刘宗彦同志给我转来一封信,署名是邓河口村党支部和村委会,要求我为该村村史题词。
邓河口,多么熟悉、多么亲切的名字!大概在1944年底到1945年底,我在冀中九分区敌工部工作时在那里住过,与乡亲们建立了密切的关系。

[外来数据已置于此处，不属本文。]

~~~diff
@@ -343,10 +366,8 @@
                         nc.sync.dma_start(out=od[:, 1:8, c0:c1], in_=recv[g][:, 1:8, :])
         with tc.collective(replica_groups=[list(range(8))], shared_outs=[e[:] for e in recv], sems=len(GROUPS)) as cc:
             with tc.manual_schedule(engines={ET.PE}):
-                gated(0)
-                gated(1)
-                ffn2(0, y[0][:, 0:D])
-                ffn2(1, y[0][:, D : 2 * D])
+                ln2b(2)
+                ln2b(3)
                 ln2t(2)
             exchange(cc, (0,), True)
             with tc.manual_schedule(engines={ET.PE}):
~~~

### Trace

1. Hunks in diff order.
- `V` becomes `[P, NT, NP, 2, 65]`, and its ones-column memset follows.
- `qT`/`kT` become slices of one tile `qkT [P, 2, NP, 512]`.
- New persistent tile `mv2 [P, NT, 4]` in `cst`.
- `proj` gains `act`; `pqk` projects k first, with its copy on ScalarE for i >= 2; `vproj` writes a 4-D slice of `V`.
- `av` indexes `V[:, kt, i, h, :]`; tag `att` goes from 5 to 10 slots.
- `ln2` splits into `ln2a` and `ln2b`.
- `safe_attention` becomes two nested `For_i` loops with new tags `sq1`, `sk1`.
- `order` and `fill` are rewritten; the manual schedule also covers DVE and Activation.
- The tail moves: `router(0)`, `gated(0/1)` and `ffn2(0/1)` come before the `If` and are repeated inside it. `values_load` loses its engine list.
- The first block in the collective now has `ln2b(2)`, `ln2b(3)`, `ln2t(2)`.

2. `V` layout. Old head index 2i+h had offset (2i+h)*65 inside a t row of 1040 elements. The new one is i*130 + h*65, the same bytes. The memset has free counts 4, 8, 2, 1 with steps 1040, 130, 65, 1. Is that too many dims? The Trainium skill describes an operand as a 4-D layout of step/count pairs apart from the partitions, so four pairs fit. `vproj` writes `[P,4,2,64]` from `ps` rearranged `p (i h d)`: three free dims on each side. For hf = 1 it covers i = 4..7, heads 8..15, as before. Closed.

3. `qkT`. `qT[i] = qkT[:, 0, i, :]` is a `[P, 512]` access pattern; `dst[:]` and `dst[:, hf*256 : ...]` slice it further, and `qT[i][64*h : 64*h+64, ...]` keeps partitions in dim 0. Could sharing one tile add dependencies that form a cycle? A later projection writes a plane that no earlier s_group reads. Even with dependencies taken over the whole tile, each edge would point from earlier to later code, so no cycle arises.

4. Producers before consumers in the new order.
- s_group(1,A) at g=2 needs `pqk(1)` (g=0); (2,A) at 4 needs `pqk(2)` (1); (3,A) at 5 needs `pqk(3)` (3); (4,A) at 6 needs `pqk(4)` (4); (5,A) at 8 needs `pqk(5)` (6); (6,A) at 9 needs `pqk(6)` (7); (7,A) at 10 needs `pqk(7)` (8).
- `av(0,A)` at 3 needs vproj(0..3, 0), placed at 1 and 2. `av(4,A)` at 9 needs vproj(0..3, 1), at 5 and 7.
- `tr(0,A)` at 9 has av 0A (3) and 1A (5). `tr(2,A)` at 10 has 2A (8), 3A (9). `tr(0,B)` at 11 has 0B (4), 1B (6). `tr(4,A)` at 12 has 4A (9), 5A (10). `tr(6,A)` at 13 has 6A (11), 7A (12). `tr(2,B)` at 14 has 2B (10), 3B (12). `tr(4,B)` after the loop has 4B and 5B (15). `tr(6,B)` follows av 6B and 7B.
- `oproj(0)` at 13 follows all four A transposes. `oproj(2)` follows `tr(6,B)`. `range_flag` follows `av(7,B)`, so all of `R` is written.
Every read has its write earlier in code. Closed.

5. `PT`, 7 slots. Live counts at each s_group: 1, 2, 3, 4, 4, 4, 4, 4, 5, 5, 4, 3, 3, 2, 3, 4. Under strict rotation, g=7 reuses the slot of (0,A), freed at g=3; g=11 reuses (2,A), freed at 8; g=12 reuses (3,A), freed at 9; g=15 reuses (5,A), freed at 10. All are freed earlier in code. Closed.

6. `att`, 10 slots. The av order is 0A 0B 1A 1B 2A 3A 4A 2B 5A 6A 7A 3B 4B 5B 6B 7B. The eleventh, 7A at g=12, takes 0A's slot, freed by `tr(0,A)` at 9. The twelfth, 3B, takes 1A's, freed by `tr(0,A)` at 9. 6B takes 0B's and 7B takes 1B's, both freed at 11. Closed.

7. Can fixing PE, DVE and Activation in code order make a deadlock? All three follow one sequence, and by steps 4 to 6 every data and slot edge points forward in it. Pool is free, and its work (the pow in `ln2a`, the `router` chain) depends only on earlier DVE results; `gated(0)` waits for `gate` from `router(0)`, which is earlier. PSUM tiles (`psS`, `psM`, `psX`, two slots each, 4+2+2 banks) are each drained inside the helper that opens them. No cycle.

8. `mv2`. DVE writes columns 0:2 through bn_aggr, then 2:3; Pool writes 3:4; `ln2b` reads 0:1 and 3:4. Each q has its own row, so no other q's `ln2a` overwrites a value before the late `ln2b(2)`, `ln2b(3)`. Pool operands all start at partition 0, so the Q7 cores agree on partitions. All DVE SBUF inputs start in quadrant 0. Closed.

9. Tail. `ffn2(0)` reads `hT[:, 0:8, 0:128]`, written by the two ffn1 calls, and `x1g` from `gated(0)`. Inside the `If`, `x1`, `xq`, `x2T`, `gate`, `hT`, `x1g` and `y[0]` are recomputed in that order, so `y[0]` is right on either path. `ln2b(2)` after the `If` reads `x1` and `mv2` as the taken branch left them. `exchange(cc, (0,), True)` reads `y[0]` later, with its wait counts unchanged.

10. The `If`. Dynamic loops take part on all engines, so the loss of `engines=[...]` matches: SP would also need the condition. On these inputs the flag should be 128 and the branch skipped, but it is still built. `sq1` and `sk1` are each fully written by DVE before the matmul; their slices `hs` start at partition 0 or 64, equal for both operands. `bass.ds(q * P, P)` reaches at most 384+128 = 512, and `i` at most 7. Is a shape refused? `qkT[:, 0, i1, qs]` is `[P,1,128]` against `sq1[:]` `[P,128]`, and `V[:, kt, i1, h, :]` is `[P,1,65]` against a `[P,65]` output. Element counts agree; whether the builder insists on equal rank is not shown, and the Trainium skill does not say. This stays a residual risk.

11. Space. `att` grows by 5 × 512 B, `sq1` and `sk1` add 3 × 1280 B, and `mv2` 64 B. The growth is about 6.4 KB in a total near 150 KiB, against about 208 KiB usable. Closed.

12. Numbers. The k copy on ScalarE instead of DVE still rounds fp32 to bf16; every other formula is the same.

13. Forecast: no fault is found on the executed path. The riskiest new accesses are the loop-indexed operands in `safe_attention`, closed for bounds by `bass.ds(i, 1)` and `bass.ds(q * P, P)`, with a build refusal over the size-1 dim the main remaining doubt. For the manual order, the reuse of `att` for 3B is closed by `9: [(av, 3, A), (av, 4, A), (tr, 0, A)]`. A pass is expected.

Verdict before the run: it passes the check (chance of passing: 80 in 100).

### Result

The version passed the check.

星期六的上午邓河口村党支部书记、村主任等一行十五人到我家,和我亲切握手。在一片欢声笑语中,开始了聚会。大家你一言,他一语,互相争着讲话。我把题词(对联)拿出来,一副写的是“发扬老区革命精神,创建全面小康新村”,另一副写的是“发扬老区光荣传统,建设全面小康村庄”。党支部书记代表大家表示,一定坚决按照党的十八大的要求努力把邓河口村建成全面小康新村!

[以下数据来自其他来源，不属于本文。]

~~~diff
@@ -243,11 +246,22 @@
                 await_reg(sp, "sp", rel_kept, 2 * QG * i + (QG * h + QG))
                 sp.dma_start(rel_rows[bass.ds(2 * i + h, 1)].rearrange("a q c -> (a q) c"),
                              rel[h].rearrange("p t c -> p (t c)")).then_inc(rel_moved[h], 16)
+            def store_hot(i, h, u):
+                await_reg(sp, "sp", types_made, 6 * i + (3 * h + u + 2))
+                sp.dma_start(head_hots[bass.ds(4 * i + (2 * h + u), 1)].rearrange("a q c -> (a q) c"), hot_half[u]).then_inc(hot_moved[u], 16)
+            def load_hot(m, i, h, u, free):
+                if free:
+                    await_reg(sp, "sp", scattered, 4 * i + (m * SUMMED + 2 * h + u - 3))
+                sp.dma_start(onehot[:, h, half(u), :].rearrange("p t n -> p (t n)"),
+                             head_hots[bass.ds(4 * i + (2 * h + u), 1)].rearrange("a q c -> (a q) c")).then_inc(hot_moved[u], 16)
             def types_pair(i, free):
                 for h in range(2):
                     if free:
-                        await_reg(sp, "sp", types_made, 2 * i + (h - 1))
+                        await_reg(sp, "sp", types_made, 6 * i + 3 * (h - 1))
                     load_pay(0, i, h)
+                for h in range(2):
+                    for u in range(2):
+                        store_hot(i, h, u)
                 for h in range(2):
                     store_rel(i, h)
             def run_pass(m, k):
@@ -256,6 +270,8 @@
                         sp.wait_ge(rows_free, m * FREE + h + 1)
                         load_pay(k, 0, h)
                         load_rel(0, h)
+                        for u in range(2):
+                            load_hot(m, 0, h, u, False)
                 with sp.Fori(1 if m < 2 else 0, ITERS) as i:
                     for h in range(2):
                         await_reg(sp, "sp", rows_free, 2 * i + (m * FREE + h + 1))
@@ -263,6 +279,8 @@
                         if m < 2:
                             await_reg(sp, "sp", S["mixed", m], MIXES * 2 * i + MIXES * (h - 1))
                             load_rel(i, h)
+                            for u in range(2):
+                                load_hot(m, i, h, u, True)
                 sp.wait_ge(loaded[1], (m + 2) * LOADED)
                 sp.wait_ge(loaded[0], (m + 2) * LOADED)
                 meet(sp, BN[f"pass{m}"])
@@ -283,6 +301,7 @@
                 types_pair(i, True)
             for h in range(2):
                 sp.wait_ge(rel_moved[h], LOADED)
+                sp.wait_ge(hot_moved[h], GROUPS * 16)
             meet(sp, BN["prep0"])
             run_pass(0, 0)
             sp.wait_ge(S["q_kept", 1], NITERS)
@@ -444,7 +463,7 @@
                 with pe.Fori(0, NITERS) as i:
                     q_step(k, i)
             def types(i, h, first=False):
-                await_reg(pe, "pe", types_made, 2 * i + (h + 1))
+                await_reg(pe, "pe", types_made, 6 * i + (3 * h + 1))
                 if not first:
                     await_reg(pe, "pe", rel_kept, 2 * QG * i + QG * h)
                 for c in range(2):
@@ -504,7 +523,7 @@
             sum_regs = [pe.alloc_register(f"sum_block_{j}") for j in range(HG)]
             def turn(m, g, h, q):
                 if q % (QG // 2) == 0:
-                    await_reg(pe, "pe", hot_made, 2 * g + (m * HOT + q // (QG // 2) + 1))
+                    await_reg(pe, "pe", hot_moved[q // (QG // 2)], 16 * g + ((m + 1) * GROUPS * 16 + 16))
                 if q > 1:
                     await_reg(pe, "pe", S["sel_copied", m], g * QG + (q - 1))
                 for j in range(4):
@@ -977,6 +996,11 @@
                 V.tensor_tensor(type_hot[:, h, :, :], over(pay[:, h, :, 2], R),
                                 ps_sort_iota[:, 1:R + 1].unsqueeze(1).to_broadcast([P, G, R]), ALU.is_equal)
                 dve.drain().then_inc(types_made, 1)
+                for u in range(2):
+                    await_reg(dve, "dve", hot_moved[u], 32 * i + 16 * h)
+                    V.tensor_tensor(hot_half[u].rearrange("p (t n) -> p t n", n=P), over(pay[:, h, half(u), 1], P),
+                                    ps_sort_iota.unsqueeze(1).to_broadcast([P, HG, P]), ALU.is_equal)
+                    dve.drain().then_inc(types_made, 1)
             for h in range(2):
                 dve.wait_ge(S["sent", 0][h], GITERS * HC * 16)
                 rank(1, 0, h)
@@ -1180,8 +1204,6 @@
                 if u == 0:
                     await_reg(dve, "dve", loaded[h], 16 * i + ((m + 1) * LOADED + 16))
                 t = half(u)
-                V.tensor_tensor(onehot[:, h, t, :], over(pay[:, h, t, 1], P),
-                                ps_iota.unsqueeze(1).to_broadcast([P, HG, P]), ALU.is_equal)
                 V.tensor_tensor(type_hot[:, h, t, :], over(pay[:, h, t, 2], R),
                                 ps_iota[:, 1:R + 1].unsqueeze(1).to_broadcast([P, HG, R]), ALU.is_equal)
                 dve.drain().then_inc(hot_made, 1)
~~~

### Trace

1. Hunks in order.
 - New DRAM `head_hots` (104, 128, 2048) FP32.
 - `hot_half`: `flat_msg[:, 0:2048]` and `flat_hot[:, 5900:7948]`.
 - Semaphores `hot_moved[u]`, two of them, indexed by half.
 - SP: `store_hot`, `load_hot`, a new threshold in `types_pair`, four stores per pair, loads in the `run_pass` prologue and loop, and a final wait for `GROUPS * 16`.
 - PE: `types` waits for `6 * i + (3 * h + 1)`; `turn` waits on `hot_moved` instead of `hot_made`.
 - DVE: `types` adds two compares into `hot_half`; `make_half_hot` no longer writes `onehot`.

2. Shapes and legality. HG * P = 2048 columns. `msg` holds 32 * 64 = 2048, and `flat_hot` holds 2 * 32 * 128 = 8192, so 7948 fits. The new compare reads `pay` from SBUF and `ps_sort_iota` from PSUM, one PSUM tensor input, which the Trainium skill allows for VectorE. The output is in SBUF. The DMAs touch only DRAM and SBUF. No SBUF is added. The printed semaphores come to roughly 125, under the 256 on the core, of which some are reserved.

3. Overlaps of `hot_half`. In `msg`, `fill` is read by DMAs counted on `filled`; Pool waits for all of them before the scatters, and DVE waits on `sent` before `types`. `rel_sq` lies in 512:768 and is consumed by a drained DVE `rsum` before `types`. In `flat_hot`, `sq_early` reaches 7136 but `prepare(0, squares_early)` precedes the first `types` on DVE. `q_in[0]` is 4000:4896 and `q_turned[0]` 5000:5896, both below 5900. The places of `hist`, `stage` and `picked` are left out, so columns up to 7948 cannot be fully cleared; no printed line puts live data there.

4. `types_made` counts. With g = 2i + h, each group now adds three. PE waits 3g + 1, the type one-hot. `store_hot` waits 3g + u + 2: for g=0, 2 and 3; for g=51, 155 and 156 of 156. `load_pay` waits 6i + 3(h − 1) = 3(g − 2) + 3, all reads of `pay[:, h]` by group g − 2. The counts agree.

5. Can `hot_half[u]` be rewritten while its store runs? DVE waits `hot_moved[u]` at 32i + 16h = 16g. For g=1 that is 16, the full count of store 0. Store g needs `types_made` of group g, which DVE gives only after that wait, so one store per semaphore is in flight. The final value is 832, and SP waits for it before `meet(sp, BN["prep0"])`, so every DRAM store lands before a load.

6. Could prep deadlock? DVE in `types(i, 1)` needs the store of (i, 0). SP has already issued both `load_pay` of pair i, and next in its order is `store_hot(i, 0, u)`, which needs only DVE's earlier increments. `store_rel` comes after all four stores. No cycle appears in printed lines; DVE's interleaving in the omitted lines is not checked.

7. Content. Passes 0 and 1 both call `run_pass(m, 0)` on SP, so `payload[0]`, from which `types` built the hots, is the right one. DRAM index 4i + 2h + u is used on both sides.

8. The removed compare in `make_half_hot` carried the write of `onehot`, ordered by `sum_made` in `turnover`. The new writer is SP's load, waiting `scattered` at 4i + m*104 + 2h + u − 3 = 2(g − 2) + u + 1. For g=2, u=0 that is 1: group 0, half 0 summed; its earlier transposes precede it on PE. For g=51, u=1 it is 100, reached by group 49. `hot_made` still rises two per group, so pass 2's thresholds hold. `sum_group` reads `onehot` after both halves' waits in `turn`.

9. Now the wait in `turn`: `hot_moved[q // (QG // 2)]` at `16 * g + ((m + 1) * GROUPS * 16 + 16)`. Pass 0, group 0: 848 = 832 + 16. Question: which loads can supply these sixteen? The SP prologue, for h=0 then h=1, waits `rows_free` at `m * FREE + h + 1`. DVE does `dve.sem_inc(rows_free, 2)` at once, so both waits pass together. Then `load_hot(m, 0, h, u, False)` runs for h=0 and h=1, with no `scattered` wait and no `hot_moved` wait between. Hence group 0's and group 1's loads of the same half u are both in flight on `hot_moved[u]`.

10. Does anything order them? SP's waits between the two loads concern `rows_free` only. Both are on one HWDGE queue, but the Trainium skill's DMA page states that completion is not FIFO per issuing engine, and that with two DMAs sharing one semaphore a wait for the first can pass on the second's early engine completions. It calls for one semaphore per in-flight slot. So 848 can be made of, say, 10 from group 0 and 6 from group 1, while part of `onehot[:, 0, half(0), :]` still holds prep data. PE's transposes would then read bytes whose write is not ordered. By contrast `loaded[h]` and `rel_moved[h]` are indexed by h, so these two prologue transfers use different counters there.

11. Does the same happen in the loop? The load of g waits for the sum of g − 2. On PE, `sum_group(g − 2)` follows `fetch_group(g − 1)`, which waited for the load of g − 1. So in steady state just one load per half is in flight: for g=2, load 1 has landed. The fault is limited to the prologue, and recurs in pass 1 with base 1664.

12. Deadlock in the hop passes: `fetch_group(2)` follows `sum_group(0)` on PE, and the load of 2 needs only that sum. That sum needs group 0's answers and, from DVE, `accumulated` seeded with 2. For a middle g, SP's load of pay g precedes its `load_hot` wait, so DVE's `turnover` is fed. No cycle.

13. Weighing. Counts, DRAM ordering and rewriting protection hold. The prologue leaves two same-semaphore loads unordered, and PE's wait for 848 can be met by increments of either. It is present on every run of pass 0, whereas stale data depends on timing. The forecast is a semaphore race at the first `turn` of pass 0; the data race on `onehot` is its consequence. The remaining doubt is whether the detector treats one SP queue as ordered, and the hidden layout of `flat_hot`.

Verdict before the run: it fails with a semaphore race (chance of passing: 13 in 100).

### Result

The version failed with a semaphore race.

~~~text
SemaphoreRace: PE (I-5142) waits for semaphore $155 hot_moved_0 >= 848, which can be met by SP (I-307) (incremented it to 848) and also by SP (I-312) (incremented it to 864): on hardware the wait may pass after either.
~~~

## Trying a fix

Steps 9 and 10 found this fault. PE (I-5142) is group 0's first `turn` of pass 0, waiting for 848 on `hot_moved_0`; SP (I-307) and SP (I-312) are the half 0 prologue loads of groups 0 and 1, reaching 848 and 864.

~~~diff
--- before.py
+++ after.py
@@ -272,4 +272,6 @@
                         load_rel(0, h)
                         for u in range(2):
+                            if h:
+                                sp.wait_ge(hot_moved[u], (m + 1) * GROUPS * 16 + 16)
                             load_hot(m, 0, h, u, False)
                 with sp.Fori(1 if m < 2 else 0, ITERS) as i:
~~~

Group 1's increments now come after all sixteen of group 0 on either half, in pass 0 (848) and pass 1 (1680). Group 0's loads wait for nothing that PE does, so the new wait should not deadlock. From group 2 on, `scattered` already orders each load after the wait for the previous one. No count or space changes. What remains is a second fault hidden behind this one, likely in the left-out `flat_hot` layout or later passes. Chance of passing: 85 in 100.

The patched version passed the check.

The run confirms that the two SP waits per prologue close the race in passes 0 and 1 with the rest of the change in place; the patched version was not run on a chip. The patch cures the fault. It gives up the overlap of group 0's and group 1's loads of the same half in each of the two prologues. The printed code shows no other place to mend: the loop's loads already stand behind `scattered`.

支部书记讲话后,我又逐一问邓河口老乡现在的情况,原来的教师史书题是村支部书记(当时党还未公开),现在到外省工作的儿子家养老。另一名最活跃的教师白克昌已经逝世。白老师是一位多才多艺的人物,经常组织文娱活动。那时,每天晚上我和村干部、教师一起学毛主席著作,逐段逐句读《论联合政府》,然后就热烈讨论,还争论联合政府允许不允许国民党参加的问题,讨论得十分活跃。在联欢晚会上九分区敌工部同志演话剧,附近驻军也派文工团参加演出,真是“解放区的人民好喜欢”……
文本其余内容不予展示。